▶ _Work to be completed_: Among the entries below, please repeat exactly and only the lines from the line containing "4 PSUM banks." to the line containing "the legal route.", both lines included.

[Recorded data]
================================

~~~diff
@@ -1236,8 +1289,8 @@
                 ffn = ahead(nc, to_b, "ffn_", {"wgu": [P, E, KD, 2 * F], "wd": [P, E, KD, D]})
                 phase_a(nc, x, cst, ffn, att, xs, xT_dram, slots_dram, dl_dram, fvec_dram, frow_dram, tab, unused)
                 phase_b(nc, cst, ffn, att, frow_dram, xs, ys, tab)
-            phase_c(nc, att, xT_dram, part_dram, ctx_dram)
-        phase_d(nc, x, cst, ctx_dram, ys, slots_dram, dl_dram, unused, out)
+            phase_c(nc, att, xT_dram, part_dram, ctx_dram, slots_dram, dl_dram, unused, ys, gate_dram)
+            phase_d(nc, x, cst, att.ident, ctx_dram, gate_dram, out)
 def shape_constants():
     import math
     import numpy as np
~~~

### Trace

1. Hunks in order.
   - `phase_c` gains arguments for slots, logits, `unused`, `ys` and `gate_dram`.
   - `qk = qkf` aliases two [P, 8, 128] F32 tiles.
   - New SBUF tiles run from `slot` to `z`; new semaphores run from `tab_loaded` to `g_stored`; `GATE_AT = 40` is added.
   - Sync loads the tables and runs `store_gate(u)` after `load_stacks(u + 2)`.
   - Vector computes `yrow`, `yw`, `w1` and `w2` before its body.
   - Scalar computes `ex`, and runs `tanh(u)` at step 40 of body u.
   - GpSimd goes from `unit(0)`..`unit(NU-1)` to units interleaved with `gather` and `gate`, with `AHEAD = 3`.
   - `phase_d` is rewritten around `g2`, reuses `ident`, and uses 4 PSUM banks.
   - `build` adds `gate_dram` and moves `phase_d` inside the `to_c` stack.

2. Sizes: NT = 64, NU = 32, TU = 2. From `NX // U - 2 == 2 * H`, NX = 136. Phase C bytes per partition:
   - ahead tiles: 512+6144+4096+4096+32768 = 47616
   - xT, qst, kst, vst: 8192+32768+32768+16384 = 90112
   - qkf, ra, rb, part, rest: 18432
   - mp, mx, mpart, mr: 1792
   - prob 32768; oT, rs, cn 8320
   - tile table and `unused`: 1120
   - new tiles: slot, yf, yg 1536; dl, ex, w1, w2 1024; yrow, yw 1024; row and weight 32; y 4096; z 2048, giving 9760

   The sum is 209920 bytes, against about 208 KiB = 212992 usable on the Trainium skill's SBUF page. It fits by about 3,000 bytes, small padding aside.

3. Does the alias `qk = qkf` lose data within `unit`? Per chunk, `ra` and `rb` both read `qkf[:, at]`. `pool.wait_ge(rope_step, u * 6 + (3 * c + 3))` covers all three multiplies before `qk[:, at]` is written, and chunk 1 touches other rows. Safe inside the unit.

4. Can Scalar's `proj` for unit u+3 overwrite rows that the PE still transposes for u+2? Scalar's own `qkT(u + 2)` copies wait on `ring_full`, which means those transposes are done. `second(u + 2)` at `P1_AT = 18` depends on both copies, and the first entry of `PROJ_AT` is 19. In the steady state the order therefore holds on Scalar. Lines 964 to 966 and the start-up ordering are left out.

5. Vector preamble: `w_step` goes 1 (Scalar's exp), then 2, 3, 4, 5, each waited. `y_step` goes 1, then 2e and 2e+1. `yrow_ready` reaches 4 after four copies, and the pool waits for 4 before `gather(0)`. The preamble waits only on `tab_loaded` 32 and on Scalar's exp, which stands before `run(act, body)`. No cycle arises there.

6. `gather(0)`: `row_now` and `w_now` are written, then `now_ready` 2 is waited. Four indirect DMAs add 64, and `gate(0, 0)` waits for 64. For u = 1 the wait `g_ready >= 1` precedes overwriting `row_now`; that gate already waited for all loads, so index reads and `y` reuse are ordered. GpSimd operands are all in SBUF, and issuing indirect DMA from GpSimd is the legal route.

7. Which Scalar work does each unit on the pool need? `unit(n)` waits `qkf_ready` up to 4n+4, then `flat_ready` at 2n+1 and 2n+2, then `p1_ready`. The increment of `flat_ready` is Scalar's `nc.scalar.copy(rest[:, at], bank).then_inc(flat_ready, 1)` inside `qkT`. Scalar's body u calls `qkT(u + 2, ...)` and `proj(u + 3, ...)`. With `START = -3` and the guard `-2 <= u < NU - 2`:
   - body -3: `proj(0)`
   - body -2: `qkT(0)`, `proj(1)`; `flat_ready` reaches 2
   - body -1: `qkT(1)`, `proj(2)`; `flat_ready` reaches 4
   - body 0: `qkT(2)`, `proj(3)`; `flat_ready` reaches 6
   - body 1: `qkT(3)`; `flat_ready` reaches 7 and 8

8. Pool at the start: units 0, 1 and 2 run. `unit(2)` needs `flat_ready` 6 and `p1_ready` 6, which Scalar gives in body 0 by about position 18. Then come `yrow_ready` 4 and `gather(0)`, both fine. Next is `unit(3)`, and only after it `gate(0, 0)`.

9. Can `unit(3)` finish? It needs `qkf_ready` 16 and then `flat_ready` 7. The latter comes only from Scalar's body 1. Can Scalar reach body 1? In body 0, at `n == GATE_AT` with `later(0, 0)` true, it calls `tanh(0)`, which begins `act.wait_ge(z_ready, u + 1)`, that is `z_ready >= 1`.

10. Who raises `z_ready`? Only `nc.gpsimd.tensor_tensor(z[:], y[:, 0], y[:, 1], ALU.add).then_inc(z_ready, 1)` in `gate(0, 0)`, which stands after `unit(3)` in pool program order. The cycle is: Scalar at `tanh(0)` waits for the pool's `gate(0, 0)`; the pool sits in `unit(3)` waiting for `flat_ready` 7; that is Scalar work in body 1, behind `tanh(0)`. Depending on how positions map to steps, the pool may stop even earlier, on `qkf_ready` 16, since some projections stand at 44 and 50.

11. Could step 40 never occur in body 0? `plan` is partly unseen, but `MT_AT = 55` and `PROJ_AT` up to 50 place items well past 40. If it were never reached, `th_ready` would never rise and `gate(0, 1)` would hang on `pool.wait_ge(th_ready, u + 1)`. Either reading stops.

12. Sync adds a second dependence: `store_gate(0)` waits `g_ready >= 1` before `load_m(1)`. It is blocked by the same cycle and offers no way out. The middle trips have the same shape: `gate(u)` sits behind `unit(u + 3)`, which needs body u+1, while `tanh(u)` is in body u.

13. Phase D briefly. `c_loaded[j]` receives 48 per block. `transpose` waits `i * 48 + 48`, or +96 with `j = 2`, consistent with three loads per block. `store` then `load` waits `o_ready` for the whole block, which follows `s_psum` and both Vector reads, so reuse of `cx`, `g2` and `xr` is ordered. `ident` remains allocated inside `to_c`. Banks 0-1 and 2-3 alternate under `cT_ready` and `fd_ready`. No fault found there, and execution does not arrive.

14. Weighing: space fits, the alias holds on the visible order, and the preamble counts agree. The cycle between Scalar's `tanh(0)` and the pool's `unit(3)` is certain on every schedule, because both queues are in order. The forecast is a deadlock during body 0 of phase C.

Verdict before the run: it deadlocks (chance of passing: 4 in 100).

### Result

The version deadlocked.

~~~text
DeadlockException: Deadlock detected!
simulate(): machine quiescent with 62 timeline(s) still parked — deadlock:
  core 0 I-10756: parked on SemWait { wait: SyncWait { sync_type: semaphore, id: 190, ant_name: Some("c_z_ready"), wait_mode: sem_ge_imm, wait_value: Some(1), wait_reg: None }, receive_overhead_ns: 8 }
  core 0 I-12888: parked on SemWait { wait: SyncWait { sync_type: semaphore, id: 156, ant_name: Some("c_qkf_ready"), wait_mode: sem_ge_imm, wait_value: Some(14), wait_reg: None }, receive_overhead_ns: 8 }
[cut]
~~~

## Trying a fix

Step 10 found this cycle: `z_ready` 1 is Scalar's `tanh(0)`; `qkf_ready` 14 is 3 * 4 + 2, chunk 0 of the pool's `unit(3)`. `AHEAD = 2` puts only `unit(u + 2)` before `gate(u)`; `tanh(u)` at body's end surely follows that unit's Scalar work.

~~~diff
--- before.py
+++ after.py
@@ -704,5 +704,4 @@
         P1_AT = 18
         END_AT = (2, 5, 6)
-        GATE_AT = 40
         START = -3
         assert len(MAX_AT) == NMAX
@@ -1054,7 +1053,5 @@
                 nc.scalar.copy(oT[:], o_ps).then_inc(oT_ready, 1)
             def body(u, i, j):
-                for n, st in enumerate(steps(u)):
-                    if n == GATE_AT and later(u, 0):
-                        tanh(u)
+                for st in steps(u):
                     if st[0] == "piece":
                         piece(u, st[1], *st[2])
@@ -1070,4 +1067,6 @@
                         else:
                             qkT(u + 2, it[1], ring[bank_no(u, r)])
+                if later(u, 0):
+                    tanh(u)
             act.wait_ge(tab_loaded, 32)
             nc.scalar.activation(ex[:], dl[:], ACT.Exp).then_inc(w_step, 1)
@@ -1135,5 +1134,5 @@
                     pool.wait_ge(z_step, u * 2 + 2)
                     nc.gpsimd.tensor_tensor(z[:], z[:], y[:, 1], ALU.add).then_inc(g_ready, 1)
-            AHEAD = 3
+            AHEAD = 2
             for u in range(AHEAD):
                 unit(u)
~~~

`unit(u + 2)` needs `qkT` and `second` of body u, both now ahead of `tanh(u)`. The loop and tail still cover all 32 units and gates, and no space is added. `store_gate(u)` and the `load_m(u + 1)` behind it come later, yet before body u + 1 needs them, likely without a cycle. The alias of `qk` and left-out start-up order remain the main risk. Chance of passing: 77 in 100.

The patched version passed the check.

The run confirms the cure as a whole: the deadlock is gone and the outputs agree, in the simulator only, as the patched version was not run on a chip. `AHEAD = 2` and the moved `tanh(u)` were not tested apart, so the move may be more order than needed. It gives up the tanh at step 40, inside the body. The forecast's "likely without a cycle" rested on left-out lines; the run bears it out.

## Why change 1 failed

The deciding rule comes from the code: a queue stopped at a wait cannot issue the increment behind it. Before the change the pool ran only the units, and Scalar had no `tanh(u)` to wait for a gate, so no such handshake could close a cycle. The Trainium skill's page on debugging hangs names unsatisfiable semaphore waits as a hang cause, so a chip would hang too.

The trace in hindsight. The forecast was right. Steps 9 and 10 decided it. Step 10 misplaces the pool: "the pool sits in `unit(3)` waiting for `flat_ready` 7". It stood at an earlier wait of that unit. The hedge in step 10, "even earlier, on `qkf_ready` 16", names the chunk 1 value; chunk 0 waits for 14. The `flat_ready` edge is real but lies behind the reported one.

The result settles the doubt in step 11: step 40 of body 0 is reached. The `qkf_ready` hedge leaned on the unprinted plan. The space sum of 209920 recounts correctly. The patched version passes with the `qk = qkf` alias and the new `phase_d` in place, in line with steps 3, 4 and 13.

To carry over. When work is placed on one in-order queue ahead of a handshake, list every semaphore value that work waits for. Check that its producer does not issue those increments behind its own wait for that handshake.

================================

▶ _Solution to this exercise_:
   - `phase_d` is rewritten around `g2`, reuses `ident`, and uses 4 PSUM banks.
   - `build` adds `gate_dram` and moves `phase_d` inside the `to_c` stack.

2. Sizes: NT = 64, NU = 32, TU = 2. From `NX // U - 2 == 2 * H`, NX = 136. Phase C bytes per partition:
   - ahead tiles: 512+6144+4096+4096+32768 = 47616
   - xT, qst, kst, vst: 8192+32768+32768+16384 = 90112
   - qkf, ra, rb, part, rest: 18432
   - mp, mx, mpart, mr: 1792
   - prob 32768; oT, rs, cn 8320
   - tile table and `unused`: 1120
   - new tiles: slot, yf, yg 1536; dl, ex, w1, w2 1024; yrow, yw 1024; row and weight 32; y 4096; z 2048, giving 9760

   The sum is 209920 bytes, against about 208 KiB = 212992 usable on the Trainium skill's SBUF page. It fits by about 3,000 bytes, small padding aside.

3. Does the alias `qk = qkf` lose data within `unit`? Per chunk, `ra` and `rb` both read `qkf[:, at]`. `pool.wait_ge(rope_step, u * 6 + (3 * c + 3))` covers all three multiplies before `qk[:, at]` is written, and chunk 1 touches other rows. Safe inside the unit.

4. Can Scalar's `proj` for unit u+3 overwrite rows that the PE still transposes for u+2? Scalar's own `qkT(u + 2)` copies wait on `ring_full`, which means those transposes are done. `second(u + 2)` at `P1_AT = 18` depends on both copies, and the first entry of `PROJ_AT` is 19. In the steady state the order therefore holds on Scalar. Lines 964 to 966 and the start-up ordering are left out.

5. Vector preamble: `w_step` goes 1 (Scalar's exp), then 2, 3, 4, 5, each waited. `y_step` goes 1, then 2e and 2e+1. `yrow_ready` reaches 4 after four copies, and the pool waits for 4 before `gather(0)`. The preamble waits only on `tab_loaded` 32 and on Scalar's exp, which stands before `run(act, body)`. No cycle arises there.

6. `gather(0)`: `row_now` and `w_now` are written, then `now_ready` 2 is waited. Four indirect DMAs add 64, and `gate(0, 0)` waits for 64. For u = 1 the wait `g_ready >= 1` precedes overwriting `row_now`; that gate already waited for all loads, so index reads and `y` reuse are ordered. GpSimd operands are all in SBUF, and issuing indirect DMA from GpSimd is the legal route.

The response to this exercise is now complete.